You can use any other active BDR node in the role of a CAMO partner to
query a transaction's status. However, you must indicate this non-CAMO usage
to the bdr.logical_transaction_status
function with a
third argument of require_camo_partner = false
. Otherwise, it might
complain about a missing CAMO configuration (which isn't required for
Eager transactions).
Other than this difference in configuration and invocation of that function, the client needs to adhere to the protocol described for CAMO. Reference client implementations are provided to customers on request .
Limitations
Transactions using Eager Replication can't yet execute DDL,
nor do they support explicit two-phase commit.
These might be allowed in later releases.
The TRUNCATE
command is allowed.
Replacing a crashed and unrecoverable BDR node with its physical standby isn't currently supported in combination with Eager All-Node transactions.

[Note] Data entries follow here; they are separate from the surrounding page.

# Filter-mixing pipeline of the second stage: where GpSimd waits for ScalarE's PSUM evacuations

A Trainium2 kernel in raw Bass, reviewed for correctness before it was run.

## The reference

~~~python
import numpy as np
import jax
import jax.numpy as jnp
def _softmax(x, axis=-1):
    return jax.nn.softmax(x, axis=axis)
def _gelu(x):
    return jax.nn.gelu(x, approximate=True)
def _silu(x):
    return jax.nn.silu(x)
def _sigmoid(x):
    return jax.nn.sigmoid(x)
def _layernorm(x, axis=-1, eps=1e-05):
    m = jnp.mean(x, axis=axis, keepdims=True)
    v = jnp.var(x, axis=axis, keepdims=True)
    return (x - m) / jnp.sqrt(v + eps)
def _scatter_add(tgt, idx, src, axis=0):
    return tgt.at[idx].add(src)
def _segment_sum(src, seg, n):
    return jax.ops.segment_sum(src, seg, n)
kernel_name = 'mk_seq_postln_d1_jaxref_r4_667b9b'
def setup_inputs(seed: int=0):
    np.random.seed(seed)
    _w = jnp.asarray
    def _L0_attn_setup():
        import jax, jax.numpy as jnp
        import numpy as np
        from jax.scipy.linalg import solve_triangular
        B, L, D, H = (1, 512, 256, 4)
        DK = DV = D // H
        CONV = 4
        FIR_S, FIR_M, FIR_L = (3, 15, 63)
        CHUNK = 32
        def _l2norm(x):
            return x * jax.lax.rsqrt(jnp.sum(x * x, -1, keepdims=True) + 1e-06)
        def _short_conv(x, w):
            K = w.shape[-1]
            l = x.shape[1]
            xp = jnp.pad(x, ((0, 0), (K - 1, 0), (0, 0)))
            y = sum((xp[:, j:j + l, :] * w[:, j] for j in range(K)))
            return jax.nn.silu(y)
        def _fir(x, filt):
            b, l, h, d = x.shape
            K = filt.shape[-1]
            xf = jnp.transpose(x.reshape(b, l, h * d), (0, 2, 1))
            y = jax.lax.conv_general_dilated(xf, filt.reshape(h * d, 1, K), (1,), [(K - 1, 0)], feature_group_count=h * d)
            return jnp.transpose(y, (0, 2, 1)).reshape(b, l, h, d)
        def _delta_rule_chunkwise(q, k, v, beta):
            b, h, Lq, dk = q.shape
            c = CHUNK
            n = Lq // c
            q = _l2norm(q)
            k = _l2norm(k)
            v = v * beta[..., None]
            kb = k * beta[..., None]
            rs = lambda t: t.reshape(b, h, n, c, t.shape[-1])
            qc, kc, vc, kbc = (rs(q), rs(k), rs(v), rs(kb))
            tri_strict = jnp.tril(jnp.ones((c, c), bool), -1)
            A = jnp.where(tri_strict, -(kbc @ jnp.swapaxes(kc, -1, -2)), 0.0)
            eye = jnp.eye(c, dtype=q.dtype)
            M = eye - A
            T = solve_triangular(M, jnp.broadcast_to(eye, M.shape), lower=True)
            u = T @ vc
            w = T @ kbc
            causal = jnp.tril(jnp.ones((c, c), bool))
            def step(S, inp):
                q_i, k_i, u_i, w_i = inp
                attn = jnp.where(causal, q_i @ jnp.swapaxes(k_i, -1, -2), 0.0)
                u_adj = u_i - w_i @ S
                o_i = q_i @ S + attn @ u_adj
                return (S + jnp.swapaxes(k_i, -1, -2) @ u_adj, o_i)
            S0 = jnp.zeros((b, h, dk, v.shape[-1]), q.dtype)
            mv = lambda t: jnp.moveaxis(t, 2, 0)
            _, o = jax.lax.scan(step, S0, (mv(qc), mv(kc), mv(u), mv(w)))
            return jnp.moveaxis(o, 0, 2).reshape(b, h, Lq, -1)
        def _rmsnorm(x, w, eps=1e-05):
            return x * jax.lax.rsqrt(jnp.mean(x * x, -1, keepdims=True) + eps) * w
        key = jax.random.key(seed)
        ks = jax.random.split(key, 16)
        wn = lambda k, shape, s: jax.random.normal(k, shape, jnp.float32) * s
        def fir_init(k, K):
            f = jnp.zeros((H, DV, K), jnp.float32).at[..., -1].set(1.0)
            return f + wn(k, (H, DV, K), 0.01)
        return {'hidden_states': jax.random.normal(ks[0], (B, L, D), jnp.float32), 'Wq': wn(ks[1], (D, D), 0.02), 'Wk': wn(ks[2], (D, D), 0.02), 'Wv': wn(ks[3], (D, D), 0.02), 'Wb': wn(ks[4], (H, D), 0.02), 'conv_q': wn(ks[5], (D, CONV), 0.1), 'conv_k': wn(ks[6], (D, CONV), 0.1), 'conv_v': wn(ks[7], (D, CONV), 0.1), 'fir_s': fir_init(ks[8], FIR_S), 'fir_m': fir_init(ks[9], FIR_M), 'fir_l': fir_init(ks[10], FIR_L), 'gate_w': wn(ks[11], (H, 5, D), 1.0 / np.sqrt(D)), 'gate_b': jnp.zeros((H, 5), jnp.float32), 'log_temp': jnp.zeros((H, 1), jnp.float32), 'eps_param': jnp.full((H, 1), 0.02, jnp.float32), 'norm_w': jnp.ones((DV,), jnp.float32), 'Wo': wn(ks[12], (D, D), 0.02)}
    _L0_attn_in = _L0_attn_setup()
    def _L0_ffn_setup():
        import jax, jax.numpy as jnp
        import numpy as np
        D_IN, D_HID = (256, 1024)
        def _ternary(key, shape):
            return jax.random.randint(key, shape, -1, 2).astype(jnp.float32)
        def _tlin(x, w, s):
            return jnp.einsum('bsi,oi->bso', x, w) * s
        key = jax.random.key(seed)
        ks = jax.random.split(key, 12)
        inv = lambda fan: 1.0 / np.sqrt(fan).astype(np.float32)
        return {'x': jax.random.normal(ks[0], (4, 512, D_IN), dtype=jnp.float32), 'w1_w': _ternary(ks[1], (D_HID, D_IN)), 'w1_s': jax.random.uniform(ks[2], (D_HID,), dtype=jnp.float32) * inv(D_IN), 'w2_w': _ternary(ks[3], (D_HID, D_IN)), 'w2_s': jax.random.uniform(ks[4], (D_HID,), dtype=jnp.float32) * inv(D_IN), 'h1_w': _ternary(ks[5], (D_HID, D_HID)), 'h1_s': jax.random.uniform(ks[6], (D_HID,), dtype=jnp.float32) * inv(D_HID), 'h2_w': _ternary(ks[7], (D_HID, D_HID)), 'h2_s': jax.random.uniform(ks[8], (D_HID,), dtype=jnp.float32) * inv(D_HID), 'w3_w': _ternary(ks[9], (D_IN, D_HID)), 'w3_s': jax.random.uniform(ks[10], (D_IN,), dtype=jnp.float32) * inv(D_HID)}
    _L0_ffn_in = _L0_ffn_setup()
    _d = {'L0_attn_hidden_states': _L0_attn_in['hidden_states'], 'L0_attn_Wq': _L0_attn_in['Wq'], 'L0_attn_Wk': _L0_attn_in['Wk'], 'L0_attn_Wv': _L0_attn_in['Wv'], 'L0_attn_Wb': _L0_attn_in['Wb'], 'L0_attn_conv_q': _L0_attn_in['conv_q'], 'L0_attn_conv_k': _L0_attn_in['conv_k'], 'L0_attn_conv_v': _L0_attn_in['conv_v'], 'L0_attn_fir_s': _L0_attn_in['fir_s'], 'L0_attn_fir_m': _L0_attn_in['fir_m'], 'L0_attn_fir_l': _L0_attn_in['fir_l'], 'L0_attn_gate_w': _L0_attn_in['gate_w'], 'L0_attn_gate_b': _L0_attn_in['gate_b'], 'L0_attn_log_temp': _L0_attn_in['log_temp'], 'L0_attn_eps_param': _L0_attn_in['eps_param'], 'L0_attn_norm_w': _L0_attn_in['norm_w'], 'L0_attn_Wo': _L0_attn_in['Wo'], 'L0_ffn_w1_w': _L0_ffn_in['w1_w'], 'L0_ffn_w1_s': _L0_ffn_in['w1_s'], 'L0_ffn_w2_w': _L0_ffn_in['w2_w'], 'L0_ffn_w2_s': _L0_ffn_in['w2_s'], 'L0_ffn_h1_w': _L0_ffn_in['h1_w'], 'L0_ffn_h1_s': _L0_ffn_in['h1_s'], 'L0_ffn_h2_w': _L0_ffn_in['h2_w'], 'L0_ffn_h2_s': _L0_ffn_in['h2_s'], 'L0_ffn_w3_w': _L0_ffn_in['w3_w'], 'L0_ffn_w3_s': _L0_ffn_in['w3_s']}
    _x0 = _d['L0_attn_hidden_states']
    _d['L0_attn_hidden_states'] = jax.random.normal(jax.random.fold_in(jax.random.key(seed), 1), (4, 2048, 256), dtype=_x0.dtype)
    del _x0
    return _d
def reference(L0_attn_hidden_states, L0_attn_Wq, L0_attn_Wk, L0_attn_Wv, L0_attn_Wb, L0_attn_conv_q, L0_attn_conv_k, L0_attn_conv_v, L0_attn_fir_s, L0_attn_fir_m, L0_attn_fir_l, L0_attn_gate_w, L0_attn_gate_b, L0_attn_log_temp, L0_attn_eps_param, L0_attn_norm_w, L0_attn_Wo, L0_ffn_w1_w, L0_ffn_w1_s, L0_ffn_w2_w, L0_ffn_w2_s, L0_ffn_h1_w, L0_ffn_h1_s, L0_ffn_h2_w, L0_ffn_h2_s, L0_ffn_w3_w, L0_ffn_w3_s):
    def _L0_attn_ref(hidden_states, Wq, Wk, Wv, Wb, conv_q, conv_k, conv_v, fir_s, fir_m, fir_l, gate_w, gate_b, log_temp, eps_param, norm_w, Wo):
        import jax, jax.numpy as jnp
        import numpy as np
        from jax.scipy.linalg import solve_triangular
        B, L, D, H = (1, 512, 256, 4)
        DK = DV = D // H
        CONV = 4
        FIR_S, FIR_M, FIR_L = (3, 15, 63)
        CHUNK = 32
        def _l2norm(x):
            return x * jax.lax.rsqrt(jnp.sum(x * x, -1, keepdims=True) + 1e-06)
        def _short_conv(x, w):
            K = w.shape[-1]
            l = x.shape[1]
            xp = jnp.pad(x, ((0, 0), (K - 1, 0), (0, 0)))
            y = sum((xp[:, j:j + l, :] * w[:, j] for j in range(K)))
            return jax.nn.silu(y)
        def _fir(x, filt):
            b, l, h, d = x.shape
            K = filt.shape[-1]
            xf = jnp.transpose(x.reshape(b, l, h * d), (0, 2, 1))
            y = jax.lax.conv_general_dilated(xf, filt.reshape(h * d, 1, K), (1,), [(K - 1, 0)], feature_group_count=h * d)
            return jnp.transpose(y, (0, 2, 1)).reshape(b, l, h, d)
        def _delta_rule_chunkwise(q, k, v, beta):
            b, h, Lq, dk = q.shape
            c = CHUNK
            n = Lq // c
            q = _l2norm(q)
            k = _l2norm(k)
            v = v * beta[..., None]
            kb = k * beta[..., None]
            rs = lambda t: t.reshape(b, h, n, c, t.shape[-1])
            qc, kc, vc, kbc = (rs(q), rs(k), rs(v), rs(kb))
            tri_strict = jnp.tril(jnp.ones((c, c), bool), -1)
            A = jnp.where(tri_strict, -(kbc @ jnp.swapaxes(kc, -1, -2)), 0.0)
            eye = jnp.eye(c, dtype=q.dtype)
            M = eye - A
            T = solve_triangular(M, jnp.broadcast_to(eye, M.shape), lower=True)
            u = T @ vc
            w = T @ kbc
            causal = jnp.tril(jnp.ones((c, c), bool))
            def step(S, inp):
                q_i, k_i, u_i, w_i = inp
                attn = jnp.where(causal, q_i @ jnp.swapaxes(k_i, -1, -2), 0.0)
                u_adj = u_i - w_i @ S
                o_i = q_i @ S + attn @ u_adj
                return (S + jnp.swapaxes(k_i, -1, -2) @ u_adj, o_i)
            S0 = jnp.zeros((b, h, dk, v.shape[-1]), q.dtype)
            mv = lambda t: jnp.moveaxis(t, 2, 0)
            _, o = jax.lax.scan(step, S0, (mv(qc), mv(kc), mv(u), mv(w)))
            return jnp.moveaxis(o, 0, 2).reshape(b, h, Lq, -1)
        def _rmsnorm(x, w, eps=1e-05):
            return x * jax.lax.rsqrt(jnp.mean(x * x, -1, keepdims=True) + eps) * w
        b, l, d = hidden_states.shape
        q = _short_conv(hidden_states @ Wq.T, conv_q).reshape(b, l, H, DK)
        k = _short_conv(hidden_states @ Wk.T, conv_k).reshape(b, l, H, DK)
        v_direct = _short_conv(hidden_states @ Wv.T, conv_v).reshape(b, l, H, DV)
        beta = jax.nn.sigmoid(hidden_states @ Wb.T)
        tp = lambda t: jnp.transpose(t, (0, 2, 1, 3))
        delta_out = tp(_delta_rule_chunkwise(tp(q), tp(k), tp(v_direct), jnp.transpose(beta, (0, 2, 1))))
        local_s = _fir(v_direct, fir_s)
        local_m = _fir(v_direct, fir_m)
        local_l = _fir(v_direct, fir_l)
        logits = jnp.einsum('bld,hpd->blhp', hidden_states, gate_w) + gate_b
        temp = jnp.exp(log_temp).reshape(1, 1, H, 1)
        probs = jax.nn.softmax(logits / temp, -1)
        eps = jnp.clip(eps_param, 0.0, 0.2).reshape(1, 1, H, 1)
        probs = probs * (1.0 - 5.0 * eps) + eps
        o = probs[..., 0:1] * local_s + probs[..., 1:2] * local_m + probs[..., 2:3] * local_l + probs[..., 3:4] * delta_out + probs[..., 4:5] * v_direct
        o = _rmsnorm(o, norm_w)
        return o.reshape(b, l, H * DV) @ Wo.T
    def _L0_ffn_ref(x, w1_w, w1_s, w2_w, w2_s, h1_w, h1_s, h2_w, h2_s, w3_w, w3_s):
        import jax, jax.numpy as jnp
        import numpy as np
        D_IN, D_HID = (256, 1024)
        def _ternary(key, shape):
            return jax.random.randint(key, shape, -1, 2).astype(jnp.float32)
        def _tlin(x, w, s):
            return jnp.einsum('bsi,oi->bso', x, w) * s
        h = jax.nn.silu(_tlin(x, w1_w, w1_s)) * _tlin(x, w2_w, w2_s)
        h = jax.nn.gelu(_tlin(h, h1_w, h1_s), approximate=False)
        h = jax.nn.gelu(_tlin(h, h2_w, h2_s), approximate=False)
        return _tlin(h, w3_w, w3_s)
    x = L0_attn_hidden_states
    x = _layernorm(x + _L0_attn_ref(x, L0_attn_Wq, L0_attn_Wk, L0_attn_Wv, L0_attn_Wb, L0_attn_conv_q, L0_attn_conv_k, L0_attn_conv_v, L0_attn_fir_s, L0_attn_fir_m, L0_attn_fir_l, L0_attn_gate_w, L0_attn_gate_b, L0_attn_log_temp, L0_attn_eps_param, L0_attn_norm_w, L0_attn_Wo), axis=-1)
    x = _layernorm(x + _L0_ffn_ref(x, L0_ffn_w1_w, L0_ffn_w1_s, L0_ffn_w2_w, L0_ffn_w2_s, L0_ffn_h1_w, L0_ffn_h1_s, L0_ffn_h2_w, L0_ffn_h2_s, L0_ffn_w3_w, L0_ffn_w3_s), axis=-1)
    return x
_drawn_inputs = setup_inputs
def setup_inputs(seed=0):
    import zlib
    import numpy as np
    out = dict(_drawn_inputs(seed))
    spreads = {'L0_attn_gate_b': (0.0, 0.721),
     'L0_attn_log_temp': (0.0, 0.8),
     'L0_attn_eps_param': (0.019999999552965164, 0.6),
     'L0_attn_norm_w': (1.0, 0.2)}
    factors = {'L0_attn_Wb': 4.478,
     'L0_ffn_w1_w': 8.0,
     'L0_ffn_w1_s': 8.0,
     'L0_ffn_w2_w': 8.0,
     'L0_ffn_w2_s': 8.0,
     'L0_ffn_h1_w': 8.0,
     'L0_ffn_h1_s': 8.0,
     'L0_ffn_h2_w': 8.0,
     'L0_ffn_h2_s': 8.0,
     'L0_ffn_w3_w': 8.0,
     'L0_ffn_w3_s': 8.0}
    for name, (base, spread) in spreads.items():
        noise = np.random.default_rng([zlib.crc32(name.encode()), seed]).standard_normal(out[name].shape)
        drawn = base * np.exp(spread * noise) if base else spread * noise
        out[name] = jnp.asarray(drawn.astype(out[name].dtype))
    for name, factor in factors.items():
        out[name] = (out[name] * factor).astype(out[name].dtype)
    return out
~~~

BDR currently offers a global commit scope only. Later releases will support Eager Replication with fewer nodes for increased availability.
You can't combine Eager All-Node Replication with
synchronous_replication_availability = 'async'
. Trying to configure
both causes an error.
Eager All-Node transactions are not currently supported in combination
with the Decoding Worker feature nor with transaction streaming.
Installations using Eager must keep enable_wal_decoder
and streaming_mode
disabled for the BDR node group.
Synchronous replication uses a mechanism for transaction confirmation
different from Eager. The two aren't compatible, and you must not use them
together. Therefore, whenever using Eager All-Node transactions,
make sure none of the BDR nodes are configured in
synchronous_standby_names
. Using synchronous replication to a
non-BDR node acting as a physical standby is possible.
Effects of Eager Replication in general
Increased commit latency
Adding a synchronization step means additional communication between the nodes, resulting in additional latency at commit time. Eager All-Node Replication adds roughly two network roundtrips (to the furthest peer node in the worst case). Logical standby nodes and nodes still in the process of joining or catching up aren't included but eventually receive changes.
Before a peer node can confirm its local preparation of the
transaction, it also needs to apply it locally. This further adds to
the commit latency, depending on the size of the transaction.
This is independent of the synchronous_commit
setting and
applies whenever bdr.commit_scope
is set to global
.
Increased abort rate
Note
The performance of Eager Replication is currently known to be unexpectedly slow (around 10 TPS only). This is expected to be improved in the next release.
With single-node Postgres, or even with BDR in its default asynchronous
replication mode, errors at COMMIT
time are rare. The additional
synchronization step adds a source of errors, so applications need to
be prepared to properly handle such errors (usually by applying a
retry loop).
The rate of aborts depends solely on the workload. Large transactions changing many rows are much more likely to conflict with other concurrent transactions.